Happy Father's Day to you, too, Fats. This time you really outdid yourself.


  1. The greatest father gives of himself to his family...when he
    runs away he misses more than
    he receives from the going.
    Many of the greatest fathers...
    are mother's struggling to be
    both in a father's absence.

    I am proud my father gave me
    his "present" of presence! If that makes sense. I am proud
    my husband has done the same. My daughters often have told me the
    greatest thing about their own
    father was they knew no matter what he loved them and accepted
    whatever they did. I am often
    "corrective" to them. For example, they each had wrecks in cars we bought them. I worried about the cost of all of it...their
    father always're ok and that is what is important.
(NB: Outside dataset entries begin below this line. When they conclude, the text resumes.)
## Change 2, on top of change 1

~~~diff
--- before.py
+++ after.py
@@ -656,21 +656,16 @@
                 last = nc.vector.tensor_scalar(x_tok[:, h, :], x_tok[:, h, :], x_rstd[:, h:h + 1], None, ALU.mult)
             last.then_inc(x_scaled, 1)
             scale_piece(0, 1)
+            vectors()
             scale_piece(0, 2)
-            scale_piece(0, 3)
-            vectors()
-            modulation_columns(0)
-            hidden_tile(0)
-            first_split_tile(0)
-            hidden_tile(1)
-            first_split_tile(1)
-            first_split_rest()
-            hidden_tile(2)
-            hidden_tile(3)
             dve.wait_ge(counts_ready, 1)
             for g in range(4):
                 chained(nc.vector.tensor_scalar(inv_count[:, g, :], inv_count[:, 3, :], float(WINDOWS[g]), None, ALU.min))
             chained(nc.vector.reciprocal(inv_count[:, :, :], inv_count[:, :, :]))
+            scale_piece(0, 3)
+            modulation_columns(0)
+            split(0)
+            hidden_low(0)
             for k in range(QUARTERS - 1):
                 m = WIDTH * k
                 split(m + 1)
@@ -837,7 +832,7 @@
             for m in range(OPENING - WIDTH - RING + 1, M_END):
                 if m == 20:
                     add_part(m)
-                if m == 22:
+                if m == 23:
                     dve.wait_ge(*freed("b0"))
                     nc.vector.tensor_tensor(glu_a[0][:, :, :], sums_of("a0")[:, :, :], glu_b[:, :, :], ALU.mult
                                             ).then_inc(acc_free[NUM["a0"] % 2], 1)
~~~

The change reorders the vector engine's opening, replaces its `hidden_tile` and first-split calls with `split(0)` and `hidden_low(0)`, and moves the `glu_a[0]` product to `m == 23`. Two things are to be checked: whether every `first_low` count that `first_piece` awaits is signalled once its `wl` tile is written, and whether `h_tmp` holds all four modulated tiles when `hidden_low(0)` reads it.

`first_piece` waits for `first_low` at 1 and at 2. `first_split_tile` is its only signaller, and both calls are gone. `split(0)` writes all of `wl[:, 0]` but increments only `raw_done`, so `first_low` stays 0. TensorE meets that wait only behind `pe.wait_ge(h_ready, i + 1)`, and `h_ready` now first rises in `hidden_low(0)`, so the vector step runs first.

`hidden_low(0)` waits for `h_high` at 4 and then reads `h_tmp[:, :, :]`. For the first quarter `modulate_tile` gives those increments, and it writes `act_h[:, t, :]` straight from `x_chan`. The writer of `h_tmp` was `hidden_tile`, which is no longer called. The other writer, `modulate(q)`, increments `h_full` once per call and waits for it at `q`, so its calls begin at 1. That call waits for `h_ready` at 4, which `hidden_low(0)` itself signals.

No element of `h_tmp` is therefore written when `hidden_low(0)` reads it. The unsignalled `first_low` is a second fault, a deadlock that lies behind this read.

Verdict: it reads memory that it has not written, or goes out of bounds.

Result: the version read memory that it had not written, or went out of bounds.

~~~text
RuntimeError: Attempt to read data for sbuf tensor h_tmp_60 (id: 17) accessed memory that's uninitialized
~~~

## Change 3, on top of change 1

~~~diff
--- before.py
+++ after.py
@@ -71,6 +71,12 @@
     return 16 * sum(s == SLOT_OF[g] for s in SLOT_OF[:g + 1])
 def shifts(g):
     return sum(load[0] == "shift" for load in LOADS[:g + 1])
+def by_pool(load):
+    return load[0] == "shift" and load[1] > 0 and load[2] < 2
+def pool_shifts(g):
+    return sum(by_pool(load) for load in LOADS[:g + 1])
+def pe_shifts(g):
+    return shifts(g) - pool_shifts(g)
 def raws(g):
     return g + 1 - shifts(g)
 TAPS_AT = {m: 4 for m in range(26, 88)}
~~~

I think girls learn of male love from their father...if it is lacking from a male (which I know could me step or grandfather), they often seek male attention early or crave that attention. Girls that have a "great" love from a male--their father--usually will not feel they need to find a "male" love as early!

    I may be is just an observance I have made dealing with young females. I teach 12 and 13 year olds...

  2. what a nice story! I'm glad you and your dad had that time before he passed away.

  3. I really appreciated this entry. If my daughters would only recognize how wonderful my second husband is to them...aahh, maybe as they grow older. I do believe that a "father figure" is a girls "first love". I often wonder if dads know the power they hold? Thanks again for posting your experiences.

  4. Sweet-sister: Wow, you made a lot of good points. And I learned that you're a lot more generous than I am. If I'd had all those thoughts to write, I'd have just commented something like, "Nice post," and scrambled on over to write all the good stuff on my own blog. Thanks.

    Janet: I'm glad, too. We made up for lost time.

    Schremsgems: How old are your daughters? I think it's easier when they're really young. When they hit adolescence, it's their JOB not to like their parents, which makes it even harder for the stepparent. But they'll figure it out eventually.